• [PROVIDED MATERIAL]
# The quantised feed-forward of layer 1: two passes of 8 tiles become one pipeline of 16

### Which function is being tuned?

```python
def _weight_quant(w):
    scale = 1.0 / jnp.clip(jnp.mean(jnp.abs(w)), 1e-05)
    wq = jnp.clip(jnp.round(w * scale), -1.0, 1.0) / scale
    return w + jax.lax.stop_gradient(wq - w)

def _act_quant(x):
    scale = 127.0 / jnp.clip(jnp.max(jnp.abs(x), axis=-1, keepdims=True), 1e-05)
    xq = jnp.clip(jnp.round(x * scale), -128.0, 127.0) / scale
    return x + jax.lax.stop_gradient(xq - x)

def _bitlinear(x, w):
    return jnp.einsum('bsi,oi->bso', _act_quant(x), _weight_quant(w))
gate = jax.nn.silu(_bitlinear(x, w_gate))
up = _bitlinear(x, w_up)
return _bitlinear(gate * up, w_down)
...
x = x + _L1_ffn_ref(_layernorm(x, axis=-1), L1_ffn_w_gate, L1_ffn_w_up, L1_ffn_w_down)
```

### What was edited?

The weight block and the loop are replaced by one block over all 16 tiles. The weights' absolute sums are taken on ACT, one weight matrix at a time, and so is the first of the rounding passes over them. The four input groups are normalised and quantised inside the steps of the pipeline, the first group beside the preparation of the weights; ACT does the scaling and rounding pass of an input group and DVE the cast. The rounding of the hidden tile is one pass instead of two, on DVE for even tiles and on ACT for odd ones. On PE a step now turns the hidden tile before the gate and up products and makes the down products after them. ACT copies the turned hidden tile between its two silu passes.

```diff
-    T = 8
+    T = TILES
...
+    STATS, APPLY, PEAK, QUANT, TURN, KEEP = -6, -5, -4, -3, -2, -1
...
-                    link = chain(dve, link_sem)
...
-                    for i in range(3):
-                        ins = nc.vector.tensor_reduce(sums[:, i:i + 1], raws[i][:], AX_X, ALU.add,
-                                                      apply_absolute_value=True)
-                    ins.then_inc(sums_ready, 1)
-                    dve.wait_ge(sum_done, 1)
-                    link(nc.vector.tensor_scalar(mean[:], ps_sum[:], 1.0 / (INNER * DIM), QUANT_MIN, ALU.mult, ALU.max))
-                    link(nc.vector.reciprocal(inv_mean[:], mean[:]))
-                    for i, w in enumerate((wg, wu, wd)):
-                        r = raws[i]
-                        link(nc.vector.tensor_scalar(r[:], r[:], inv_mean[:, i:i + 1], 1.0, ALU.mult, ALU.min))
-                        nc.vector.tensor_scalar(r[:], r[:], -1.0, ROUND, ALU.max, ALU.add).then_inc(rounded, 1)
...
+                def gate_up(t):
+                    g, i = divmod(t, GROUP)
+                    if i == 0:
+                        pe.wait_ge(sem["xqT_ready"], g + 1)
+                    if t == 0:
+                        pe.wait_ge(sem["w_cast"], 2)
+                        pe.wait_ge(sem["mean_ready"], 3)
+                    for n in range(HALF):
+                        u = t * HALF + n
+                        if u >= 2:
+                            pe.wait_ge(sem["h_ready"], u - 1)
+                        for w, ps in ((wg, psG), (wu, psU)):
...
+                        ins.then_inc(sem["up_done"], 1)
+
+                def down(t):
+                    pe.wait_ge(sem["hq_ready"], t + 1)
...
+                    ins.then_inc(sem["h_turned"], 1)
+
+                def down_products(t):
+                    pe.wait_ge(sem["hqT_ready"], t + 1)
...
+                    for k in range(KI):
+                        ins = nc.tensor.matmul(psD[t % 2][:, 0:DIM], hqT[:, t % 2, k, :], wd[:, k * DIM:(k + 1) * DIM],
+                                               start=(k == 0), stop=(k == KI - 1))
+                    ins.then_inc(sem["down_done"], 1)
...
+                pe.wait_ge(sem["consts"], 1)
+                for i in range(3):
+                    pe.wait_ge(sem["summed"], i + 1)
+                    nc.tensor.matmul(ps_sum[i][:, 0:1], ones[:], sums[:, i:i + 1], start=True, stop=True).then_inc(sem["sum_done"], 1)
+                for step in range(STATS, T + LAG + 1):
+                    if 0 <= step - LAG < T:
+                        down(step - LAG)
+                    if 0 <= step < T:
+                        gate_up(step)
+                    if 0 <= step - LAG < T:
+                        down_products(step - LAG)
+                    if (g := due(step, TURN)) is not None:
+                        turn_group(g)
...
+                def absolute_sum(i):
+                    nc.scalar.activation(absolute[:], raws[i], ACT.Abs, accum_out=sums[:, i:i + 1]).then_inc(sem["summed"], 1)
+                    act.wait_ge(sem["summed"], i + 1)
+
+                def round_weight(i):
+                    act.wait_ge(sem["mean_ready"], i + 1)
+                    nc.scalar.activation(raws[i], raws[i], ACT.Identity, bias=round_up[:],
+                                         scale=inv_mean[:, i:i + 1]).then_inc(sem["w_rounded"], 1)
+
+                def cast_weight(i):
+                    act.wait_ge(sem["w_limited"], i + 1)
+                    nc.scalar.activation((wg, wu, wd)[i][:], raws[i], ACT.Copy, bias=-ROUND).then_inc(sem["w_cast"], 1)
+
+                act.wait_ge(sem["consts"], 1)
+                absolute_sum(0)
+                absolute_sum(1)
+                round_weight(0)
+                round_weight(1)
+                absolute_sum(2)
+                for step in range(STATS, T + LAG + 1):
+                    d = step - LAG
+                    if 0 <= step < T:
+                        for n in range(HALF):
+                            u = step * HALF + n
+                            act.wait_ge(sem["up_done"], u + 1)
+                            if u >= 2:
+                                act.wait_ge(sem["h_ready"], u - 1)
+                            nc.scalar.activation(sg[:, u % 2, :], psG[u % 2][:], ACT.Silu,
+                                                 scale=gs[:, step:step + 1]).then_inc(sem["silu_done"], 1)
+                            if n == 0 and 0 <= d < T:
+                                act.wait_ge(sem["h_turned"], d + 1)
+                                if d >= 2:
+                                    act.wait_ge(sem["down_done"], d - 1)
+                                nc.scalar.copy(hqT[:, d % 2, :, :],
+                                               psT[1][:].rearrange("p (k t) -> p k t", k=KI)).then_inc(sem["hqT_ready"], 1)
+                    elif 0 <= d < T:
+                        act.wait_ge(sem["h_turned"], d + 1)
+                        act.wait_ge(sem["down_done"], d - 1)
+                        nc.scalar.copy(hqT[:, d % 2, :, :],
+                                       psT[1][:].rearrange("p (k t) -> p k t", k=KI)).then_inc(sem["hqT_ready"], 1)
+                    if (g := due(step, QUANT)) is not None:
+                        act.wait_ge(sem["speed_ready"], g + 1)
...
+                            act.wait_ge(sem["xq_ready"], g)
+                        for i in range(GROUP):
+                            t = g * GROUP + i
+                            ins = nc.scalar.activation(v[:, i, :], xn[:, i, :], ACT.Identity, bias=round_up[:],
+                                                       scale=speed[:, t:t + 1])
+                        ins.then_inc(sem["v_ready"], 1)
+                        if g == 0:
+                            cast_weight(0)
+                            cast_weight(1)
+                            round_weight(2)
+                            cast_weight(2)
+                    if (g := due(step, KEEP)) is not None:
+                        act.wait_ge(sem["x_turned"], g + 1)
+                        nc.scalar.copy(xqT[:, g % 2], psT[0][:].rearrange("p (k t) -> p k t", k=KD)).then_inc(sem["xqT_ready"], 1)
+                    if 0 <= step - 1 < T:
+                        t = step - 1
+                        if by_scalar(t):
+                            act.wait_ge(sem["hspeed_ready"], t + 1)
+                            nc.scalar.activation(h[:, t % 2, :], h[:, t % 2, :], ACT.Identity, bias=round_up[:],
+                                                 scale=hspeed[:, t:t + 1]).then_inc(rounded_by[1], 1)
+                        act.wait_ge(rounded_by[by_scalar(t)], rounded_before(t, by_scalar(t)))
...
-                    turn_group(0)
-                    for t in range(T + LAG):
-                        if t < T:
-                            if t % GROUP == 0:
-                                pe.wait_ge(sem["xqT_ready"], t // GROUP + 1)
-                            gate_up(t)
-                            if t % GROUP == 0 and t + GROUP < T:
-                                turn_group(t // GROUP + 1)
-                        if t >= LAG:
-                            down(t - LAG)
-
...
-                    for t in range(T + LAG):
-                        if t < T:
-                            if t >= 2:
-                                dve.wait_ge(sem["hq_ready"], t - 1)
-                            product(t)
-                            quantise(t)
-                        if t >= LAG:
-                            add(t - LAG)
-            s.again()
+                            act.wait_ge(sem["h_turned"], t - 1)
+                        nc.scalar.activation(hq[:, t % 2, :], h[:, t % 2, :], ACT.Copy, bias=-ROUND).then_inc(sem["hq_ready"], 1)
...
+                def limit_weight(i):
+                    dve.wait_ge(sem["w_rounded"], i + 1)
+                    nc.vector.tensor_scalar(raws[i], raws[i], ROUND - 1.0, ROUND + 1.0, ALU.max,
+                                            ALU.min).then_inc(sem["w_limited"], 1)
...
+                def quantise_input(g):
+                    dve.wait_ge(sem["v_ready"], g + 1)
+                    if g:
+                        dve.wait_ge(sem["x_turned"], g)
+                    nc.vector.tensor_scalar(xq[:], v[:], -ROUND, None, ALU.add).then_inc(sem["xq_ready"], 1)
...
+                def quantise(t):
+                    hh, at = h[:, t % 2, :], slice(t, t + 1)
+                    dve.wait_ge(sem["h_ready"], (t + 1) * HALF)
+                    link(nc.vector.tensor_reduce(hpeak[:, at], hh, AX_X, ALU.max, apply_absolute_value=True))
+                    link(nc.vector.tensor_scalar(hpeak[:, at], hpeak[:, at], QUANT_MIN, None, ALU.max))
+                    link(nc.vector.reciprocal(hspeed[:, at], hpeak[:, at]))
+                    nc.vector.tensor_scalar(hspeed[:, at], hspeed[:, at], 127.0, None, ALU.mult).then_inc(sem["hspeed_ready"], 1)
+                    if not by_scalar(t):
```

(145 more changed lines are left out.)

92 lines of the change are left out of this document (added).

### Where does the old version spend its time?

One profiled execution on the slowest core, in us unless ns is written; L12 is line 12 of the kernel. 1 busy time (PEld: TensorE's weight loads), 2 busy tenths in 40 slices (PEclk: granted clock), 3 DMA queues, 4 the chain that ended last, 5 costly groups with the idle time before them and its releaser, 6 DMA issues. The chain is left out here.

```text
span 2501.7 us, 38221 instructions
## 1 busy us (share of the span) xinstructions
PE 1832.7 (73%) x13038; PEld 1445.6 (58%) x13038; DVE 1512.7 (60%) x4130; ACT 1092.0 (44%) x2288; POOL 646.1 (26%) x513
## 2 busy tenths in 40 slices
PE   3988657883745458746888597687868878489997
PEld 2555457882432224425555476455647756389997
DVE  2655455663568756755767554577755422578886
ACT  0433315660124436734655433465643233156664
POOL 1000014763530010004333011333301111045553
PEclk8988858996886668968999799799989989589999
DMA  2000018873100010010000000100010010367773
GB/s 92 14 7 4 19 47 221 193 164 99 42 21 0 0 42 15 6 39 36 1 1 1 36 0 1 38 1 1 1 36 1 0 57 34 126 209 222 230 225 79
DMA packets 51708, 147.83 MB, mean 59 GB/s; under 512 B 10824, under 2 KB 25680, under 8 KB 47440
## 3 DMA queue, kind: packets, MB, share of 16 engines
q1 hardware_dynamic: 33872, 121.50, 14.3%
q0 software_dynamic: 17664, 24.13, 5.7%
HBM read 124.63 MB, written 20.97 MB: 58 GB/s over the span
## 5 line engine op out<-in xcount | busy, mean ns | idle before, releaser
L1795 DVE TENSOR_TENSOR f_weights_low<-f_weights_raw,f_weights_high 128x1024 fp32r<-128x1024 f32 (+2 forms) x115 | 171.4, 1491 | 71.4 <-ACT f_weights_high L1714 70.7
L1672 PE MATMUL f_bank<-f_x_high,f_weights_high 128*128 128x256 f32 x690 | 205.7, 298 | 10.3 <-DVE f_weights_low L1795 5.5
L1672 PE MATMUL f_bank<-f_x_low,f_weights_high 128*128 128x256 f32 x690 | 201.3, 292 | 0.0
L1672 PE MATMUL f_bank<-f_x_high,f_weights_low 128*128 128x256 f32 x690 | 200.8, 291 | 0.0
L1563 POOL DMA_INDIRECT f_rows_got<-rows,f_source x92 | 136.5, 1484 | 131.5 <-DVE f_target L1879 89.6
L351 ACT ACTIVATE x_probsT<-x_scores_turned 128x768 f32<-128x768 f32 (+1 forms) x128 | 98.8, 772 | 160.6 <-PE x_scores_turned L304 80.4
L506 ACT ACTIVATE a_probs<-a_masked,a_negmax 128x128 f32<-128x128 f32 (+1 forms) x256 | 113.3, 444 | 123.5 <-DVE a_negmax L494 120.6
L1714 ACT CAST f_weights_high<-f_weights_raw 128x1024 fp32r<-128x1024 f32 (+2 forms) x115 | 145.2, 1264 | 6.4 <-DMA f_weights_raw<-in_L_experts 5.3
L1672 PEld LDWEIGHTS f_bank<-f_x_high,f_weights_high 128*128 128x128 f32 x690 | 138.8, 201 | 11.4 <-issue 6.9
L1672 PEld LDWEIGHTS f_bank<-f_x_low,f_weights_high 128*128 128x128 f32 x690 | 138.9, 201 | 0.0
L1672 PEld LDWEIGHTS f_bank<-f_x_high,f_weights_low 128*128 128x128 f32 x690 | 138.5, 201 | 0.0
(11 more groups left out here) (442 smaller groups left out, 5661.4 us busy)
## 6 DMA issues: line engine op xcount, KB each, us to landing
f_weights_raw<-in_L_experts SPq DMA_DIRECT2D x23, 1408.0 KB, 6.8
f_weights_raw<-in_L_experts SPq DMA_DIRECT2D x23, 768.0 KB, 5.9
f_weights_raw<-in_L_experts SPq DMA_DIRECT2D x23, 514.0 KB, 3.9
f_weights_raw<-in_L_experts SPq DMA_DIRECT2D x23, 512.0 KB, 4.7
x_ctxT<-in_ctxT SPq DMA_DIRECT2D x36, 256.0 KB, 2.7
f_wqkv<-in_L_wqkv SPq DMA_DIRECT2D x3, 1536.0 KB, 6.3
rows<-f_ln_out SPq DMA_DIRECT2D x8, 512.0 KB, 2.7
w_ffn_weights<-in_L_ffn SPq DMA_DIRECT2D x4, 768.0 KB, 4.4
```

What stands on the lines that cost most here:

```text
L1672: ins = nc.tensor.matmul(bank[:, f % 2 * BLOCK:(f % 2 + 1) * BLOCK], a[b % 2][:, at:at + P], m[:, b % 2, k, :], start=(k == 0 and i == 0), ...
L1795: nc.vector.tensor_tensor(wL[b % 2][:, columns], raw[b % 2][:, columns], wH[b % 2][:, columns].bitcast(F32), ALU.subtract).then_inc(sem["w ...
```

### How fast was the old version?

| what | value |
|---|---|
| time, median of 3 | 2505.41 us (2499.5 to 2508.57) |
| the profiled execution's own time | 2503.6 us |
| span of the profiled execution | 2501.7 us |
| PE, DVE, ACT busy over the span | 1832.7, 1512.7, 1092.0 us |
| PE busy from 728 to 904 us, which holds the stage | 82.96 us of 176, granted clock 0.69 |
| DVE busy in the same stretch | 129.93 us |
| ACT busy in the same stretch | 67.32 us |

• [ASSIGNMENT] For this exercise, output exactly the lines above from the line with "(145 more changed lines are left out.)" to the line with "### Where does", counting both, and leave out the rest.

• [RESULT BELOW]
(145 more changed lines are left out.)

92 lines of the change are left out of this document (added).

### Where does the old version spend its time?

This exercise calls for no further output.